Data items
• • •

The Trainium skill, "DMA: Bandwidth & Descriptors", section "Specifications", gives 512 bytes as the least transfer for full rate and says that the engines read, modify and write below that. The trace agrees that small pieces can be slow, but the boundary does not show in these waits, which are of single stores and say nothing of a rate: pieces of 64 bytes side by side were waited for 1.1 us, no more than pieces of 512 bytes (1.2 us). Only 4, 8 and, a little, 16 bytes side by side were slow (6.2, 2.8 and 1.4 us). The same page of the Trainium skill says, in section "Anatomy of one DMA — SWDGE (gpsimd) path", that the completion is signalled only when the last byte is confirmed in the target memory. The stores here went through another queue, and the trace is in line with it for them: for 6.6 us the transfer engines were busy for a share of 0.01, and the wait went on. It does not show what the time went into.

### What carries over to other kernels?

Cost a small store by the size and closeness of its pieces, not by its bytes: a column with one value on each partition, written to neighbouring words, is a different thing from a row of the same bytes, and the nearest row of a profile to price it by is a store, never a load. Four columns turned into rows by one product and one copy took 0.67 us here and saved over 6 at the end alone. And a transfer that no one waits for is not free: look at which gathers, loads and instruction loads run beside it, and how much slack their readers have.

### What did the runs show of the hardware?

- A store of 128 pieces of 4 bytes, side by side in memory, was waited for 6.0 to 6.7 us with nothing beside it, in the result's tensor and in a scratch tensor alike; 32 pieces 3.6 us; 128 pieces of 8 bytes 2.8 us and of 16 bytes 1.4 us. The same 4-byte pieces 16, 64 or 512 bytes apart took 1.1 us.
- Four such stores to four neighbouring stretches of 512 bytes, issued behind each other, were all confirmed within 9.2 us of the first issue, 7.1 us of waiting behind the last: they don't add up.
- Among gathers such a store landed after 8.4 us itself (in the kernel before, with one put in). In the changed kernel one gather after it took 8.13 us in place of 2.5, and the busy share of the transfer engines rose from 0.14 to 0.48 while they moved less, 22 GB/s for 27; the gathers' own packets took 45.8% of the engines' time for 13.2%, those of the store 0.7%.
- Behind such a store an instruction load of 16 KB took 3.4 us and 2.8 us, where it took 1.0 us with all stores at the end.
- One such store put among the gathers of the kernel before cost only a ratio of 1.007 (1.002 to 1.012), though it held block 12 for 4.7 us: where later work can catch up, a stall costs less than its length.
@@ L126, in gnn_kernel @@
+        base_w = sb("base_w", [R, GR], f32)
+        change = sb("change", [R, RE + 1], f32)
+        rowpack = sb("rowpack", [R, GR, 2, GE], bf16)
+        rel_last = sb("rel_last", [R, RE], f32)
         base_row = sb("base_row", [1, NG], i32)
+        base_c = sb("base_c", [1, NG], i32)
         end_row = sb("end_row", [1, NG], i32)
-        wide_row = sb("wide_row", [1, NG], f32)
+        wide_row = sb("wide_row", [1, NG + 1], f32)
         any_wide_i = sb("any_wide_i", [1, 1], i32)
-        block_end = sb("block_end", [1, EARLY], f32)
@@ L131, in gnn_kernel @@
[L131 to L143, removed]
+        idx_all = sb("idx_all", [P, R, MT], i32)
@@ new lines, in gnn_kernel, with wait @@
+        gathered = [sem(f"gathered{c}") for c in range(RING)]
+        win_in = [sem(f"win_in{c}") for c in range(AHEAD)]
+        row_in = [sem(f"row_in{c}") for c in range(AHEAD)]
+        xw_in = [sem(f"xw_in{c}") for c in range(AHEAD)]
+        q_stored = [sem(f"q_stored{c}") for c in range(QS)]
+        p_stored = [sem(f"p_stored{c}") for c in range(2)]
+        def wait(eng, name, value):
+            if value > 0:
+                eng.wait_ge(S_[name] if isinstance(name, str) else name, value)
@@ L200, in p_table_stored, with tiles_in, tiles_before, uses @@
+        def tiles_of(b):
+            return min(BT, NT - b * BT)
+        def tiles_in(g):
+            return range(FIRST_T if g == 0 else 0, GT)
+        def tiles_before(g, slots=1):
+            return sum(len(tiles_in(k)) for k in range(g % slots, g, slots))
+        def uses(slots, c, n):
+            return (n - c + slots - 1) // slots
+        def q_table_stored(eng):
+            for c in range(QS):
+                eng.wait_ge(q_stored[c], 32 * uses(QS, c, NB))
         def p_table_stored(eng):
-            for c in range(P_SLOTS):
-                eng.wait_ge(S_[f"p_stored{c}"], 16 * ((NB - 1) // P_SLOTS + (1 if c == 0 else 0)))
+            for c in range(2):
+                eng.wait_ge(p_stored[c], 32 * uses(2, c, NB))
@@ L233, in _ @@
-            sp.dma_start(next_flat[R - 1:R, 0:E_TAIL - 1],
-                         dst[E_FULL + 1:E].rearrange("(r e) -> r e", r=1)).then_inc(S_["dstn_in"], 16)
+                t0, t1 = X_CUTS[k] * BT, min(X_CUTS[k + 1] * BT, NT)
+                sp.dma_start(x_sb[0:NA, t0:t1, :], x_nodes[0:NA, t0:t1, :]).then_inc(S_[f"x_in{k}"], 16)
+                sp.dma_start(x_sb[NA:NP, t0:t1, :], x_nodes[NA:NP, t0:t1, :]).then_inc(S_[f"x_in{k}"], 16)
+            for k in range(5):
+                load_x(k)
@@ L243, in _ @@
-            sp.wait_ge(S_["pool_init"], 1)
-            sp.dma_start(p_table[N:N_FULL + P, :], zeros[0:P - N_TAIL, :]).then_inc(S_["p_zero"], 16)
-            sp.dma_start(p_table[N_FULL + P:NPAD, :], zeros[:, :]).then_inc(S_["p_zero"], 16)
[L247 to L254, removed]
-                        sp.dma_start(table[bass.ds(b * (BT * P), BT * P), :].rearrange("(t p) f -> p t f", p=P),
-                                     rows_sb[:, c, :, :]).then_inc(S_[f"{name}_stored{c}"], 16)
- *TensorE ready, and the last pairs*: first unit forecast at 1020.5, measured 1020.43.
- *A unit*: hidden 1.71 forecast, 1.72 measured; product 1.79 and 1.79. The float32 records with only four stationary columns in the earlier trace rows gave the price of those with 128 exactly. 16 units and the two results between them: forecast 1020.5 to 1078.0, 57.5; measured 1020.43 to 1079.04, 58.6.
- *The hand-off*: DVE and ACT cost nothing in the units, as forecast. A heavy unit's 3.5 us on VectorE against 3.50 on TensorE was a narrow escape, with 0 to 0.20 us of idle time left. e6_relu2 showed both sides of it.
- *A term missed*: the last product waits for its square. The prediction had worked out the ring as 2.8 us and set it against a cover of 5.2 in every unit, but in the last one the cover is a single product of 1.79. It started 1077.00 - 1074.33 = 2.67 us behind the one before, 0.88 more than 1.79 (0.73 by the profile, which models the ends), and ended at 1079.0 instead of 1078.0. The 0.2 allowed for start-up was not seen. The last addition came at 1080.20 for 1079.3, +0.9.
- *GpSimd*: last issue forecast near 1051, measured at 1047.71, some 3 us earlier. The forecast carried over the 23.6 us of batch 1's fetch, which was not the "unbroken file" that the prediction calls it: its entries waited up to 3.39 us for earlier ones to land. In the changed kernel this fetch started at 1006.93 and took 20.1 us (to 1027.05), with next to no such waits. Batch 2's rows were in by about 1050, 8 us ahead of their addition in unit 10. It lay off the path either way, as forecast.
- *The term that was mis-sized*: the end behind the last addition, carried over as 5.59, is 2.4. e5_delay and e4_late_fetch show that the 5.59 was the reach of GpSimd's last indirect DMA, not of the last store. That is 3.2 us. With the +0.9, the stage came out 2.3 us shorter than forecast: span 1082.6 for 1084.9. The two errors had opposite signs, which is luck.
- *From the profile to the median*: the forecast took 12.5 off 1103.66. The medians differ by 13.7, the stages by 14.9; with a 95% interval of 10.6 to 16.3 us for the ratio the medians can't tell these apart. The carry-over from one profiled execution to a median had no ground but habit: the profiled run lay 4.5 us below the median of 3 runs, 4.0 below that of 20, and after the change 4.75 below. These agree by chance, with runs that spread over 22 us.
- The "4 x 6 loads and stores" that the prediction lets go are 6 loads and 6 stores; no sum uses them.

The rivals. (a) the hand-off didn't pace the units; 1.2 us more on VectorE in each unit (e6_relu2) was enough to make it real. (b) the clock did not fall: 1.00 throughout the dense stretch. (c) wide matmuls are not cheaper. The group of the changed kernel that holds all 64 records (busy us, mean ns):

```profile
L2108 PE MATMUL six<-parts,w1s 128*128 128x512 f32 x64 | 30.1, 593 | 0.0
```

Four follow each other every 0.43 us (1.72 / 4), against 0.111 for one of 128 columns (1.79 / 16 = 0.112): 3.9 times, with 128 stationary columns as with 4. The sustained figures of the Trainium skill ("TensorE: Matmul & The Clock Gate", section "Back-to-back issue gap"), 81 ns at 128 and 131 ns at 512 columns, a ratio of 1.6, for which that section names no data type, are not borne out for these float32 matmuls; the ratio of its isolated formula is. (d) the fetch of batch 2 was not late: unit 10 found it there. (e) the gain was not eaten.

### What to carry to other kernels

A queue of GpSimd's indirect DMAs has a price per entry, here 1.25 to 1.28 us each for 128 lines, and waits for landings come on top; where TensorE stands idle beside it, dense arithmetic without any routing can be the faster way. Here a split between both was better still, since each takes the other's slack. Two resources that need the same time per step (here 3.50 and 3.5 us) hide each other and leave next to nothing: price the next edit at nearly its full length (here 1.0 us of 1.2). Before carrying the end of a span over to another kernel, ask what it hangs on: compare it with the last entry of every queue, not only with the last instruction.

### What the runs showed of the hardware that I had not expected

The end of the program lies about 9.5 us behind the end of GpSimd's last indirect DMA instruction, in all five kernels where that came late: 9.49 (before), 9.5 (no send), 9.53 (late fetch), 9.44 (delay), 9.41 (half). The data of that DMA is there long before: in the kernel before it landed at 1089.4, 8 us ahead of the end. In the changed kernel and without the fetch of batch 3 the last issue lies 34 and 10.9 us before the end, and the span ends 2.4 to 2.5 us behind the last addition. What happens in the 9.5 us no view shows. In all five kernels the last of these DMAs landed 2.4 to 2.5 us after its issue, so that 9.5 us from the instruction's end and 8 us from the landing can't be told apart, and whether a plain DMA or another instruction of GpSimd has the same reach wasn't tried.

• • •

## Prompt
Identify the lines above with the word "uses". Copy them.

## Result
@@ L200, in p_table_stored, with tiles_in, tiles_before, uses @@
+        def uses(slots, c, n):
+                eng.wait_ge(q_stored[c], 32 * uses(QS, c, NB))
+                eng.wait_ge(p_stored[c], 32 * uses(2, c, NB))
- The "4 x 6 loads and stores" that the prediction lets go are 6 loads and 6 stores; no sum uses them.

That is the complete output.